What it means if the Fed hikes in September rather than December.

The most-interesting Fed headline yesterday wasn't even from a Fed President, but rather the head of research at the Atlanta Fed, David Altig. It's rare to see public comments from non-Presidents and suggests he might be in-line to take over from Lockhart.

In any case, he said a late-Summer liftoff is still most probably and a Summer hike is "not out of the question." It probably is out of the question but late-Summer (or September) is still in play.

The market sees just a 16% chance of a Sept hike and liftoff isn't fully priced in until Dec-March (depending on how you see the Fed moving up the range).

Some interesting research from Alan Ruskin at Deutsche Bank shows that bringing the Fed rate hike forward from being fully priced for January 2016 to fully priced for September 2015 would normally help the US dollar by at least 4% against the euro and pound.

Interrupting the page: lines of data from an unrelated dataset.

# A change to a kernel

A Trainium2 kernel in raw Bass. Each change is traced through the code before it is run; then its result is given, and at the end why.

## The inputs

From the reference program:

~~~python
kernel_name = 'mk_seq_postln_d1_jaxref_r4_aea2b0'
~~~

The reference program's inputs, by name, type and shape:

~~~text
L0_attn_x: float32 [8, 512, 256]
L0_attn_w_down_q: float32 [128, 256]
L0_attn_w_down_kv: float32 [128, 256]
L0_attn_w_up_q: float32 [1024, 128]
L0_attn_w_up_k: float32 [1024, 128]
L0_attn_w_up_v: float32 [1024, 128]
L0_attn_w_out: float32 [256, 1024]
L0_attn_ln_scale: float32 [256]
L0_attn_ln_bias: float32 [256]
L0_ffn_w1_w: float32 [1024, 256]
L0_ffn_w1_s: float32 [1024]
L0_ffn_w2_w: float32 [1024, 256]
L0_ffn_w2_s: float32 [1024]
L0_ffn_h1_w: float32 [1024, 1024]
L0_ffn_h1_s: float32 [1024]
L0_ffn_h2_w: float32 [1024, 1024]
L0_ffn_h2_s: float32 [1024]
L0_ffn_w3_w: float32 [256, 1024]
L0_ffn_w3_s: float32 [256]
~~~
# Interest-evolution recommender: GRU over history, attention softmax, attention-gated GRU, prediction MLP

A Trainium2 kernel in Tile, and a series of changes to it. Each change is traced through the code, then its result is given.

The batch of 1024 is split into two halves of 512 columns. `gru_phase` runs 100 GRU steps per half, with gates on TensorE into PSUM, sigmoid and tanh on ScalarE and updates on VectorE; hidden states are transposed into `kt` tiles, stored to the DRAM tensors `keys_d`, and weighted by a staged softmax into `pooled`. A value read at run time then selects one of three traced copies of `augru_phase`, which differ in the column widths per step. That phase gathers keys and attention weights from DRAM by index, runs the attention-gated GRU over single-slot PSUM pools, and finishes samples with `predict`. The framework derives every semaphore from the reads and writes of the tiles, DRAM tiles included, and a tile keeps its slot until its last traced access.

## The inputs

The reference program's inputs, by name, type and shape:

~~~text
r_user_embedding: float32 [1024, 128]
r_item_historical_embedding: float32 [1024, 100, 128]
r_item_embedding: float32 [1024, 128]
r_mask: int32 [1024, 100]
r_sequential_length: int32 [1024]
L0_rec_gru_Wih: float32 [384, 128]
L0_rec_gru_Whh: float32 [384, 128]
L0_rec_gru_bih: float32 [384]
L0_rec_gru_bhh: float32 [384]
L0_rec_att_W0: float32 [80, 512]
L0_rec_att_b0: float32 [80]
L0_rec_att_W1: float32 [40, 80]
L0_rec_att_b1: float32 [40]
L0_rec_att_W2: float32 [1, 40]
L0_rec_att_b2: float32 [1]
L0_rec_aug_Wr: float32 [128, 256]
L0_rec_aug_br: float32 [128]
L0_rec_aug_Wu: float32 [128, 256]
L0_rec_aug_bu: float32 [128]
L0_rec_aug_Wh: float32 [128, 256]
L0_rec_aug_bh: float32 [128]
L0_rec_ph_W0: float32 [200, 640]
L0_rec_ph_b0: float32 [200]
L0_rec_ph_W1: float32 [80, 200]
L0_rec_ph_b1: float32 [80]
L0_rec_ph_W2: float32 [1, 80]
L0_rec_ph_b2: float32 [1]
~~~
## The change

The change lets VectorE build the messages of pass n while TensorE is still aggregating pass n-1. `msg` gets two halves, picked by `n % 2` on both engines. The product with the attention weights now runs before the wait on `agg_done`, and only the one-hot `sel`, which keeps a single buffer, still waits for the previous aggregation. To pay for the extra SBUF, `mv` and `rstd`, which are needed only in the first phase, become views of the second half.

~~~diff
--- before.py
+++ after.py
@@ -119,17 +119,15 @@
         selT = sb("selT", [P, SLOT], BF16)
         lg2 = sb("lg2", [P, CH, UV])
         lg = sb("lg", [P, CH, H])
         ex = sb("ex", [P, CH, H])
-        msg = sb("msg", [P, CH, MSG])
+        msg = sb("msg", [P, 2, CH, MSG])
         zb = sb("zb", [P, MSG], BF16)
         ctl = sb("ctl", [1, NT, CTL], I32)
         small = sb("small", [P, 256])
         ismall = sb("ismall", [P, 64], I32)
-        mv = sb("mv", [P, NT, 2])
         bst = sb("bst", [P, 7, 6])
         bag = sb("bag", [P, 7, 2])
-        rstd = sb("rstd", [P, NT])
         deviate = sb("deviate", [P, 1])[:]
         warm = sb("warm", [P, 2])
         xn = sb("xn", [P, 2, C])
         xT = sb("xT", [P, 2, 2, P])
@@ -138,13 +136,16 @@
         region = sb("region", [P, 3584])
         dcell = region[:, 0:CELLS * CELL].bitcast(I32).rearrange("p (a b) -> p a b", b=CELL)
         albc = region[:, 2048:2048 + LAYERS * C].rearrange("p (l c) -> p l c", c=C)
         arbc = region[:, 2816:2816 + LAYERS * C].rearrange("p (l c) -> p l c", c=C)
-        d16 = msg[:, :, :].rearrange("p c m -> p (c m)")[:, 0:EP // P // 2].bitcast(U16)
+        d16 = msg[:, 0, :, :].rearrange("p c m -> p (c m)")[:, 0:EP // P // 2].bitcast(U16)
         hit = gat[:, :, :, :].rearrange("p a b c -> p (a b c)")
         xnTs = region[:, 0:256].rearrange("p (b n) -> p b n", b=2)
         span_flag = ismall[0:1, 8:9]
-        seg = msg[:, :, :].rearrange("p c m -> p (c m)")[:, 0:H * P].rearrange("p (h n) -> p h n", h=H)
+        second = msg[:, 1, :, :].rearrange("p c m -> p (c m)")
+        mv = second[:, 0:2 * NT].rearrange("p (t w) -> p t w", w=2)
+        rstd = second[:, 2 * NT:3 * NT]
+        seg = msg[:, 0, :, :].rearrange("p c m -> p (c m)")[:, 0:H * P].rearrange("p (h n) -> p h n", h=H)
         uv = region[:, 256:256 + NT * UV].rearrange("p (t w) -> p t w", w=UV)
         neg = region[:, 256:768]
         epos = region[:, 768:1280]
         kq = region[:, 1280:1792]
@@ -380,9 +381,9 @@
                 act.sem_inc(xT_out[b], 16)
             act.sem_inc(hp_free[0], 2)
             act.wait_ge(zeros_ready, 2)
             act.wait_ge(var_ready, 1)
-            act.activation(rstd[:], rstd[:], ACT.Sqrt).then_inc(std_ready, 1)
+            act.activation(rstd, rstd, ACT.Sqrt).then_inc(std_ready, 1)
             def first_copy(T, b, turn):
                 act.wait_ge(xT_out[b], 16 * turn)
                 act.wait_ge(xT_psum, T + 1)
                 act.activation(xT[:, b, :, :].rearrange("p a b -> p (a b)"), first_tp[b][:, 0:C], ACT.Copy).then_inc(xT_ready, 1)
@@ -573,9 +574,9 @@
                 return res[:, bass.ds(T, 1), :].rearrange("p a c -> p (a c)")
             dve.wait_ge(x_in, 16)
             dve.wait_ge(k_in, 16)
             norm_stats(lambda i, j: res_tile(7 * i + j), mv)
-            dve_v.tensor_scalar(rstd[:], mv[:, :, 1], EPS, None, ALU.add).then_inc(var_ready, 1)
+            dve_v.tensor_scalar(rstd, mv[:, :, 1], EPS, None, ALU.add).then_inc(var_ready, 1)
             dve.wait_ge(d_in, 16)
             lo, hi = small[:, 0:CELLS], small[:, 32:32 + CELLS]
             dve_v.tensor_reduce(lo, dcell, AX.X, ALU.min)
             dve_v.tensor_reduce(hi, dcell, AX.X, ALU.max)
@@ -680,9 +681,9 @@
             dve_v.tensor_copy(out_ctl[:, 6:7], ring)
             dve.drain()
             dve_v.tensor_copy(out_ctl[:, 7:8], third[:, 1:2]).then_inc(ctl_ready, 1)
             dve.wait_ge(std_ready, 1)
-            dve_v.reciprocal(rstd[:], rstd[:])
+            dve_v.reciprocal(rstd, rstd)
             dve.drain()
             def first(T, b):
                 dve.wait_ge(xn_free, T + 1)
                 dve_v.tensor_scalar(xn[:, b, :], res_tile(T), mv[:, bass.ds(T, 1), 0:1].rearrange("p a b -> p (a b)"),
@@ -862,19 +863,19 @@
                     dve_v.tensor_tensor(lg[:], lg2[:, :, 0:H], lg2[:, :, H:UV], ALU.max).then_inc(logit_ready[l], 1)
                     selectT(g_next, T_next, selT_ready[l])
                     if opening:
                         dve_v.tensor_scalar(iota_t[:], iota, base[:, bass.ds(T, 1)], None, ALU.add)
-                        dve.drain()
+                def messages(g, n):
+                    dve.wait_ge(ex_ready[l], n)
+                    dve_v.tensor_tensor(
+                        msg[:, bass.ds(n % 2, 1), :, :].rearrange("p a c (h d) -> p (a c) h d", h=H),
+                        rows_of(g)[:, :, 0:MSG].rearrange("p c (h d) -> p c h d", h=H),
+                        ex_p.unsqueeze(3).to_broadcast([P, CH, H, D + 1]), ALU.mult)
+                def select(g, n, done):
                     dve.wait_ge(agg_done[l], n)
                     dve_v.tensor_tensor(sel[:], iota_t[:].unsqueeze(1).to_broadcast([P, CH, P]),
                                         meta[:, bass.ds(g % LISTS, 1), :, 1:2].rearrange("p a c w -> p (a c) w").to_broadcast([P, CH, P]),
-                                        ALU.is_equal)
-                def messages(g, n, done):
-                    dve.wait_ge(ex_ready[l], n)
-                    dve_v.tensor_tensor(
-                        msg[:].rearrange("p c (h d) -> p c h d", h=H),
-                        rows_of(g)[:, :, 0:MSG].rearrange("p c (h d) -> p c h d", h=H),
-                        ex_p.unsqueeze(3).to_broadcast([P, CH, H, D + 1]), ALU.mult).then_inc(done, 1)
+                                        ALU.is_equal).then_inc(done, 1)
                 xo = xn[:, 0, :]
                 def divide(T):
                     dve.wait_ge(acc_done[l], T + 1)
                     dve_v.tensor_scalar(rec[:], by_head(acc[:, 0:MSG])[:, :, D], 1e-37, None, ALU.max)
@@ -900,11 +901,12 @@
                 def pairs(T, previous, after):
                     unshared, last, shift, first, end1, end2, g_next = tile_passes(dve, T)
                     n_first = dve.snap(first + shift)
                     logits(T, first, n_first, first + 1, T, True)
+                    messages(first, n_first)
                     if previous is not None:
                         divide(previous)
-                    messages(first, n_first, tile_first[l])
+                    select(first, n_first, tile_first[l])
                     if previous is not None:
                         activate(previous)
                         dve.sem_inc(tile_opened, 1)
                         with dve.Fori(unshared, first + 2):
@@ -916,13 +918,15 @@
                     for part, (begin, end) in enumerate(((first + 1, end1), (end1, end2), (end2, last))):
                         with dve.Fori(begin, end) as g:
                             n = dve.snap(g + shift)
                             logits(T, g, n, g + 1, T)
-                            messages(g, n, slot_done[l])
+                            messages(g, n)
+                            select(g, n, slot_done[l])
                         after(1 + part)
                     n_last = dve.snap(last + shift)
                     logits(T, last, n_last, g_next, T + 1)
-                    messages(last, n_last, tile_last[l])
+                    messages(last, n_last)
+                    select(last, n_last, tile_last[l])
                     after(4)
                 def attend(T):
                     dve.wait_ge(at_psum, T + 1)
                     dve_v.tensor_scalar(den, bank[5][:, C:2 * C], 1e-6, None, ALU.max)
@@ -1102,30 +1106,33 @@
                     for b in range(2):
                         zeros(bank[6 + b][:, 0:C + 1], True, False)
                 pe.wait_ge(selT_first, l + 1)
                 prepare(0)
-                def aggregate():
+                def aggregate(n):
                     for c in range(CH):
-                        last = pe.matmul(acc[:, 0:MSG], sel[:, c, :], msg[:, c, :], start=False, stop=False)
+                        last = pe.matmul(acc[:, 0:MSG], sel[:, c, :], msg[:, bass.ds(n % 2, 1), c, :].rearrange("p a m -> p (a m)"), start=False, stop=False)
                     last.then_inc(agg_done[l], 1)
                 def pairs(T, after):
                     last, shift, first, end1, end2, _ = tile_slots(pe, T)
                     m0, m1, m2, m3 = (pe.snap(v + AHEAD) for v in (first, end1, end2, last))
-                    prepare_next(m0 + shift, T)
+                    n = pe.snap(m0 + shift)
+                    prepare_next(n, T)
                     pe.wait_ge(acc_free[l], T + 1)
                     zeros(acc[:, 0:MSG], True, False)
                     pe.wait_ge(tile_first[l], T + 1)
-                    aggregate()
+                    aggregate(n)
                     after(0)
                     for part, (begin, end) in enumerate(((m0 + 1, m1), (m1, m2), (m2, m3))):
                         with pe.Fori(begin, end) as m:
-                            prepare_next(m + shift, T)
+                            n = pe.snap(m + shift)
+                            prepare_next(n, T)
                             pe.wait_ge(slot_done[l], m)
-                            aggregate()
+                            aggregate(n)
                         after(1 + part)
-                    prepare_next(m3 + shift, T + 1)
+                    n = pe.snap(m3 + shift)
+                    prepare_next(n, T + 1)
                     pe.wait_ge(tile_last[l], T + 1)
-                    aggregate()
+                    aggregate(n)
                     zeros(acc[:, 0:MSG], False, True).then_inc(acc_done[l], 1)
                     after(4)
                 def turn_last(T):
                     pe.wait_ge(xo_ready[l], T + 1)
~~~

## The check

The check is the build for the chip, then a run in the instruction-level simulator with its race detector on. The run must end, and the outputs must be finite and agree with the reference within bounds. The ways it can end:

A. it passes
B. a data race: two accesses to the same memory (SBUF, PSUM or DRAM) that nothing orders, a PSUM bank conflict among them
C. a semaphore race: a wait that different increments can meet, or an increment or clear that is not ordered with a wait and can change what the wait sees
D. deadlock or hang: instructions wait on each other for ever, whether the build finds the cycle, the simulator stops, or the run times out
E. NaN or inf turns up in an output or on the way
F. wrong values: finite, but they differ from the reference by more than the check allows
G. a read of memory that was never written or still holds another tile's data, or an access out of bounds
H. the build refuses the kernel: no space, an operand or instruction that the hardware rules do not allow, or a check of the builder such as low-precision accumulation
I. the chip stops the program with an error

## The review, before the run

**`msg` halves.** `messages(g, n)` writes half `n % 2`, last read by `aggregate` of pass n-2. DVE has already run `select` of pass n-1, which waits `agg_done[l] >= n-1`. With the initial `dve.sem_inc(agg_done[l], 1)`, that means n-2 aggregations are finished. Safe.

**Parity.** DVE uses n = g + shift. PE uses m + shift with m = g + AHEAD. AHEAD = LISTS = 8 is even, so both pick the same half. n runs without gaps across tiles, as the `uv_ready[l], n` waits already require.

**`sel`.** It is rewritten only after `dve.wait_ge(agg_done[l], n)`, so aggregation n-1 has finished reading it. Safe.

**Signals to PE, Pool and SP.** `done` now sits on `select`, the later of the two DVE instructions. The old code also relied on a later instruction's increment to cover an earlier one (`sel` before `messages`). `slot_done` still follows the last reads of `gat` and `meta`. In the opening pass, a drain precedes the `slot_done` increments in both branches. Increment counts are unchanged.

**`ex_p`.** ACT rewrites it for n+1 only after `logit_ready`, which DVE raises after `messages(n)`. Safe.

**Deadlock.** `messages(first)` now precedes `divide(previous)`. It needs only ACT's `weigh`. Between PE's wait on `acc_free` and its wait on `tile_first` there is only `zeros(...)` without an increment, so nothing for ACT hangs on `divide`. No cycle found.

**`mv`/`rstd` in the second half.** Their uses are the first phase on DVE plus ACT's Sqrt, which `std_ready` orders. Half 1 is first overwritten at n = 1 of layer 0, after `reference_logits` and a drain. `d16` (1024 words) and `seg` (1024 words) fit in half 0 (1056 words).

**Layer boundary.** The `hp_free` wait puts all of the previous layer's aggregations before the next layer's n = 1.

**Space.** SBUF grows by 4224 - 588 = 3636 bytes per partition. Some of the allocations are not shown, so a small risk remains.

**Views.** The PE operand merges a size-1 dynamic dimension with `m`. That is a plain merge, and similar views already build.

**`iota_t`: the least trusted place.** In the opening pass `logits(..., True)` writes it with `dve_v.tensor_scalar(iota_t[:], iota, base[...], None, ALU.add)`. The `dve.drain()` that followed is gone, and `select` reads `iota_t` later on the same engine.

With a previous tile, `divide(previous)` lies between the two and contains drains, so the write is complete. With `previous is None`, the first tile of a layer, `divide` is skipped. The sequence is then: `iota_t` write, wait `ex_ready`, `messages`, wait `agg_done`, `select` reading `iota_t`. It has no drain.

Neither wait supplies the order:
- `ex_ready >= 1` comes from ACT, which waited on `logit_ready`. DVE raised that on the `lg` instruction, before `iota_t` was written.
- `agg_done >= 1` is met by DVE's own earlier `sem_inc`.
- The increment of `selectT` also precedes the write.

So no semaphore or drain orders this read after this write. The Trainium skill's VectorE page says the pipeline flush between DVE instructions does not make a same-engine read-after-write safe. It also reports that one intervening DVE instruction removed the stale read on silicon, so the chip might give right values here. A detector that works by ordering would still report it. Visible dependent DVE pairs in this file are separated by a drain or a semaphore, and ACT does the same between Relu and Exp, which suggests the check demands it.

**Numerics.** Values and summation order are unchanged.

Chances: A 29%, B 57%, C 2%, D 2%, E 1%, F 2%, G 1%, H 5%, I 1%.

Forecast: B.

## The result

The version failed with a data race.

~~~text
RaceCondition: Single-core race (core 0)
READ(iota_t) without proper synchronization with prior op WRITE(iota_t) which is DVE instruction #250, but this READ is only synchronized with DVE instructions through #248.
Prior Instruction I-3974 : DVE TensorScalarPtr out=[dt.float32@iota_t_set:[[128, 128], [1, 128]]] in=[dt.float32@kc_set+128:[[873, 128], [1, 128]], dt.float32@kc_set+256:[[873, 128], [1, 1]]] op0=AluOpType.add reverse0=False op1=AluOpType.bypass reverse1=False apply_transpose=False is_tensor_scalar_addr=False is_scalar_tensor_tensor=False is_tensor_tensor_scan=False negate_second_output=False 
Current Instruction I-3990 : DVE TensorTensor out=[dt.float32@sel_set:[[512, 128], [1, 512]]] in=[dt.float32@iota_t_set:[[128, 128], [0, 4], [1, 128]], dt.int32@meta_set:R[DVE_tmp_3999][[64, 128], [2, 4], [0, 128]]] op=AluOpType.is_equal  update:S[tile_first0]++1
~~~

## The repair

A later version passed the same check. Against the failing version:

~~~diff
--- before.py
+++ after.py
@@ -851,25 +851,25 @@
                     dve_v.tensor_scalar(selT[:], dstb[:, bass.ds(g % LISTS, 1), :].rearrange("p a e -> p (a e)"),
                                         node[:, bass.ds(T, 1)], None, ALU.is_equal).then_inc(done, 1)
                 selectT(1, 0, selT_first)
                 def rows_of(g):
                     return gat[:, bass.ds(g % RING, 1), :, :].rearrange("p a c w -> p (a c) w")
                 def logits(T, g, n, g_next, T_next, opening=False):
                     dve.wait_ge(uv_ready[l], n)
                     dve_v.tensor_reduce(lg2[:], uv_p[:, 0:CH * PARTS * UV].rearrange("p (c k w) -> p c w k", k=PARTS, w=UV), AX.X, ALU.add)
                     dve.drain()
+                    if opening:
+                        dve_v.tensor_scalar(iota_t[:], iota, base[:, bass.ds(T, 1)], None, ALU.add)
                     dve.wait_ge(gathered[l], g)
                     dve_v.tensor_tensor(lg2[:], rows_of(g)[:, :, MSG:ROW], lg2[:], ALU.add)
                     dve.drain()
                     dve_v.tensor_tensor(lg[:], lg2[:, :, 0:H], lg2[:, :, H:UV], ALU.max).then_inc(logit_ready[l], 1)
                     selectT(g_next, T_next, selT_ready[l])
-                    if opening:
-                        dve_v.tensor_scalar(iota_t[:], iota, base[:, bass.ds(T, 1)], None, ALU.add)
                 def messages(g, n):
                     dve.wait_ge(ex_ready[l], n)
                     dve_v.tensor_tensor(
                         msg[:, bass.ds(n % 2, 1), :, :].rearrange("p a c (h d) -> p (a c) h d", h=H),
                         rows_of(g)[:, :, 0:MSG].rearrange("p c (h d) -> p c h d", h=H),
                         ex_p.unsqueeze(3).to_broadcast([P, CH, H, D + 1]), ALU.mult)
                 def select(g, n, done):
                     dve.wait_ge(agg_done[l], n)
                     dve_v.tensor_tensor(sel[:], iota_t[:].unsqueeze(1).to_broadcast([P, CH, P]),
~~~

If you have any doubt about the importance of central banks, also consider this from Rushkin:

"FX macro players are obsessed with the timing of the first Fed rate hike, as they should be! In the last two years, the difference in expectations on the timing of the first Fed and BOE rate hikes, explains a stunning 86% of the variation in GBP/USD.

Over the last 2 years the timing Fed's first rate hike explains half the variation in EUR/USD level, and the Fed and ECB timing combined explains 60% of the variation in EUR/USD."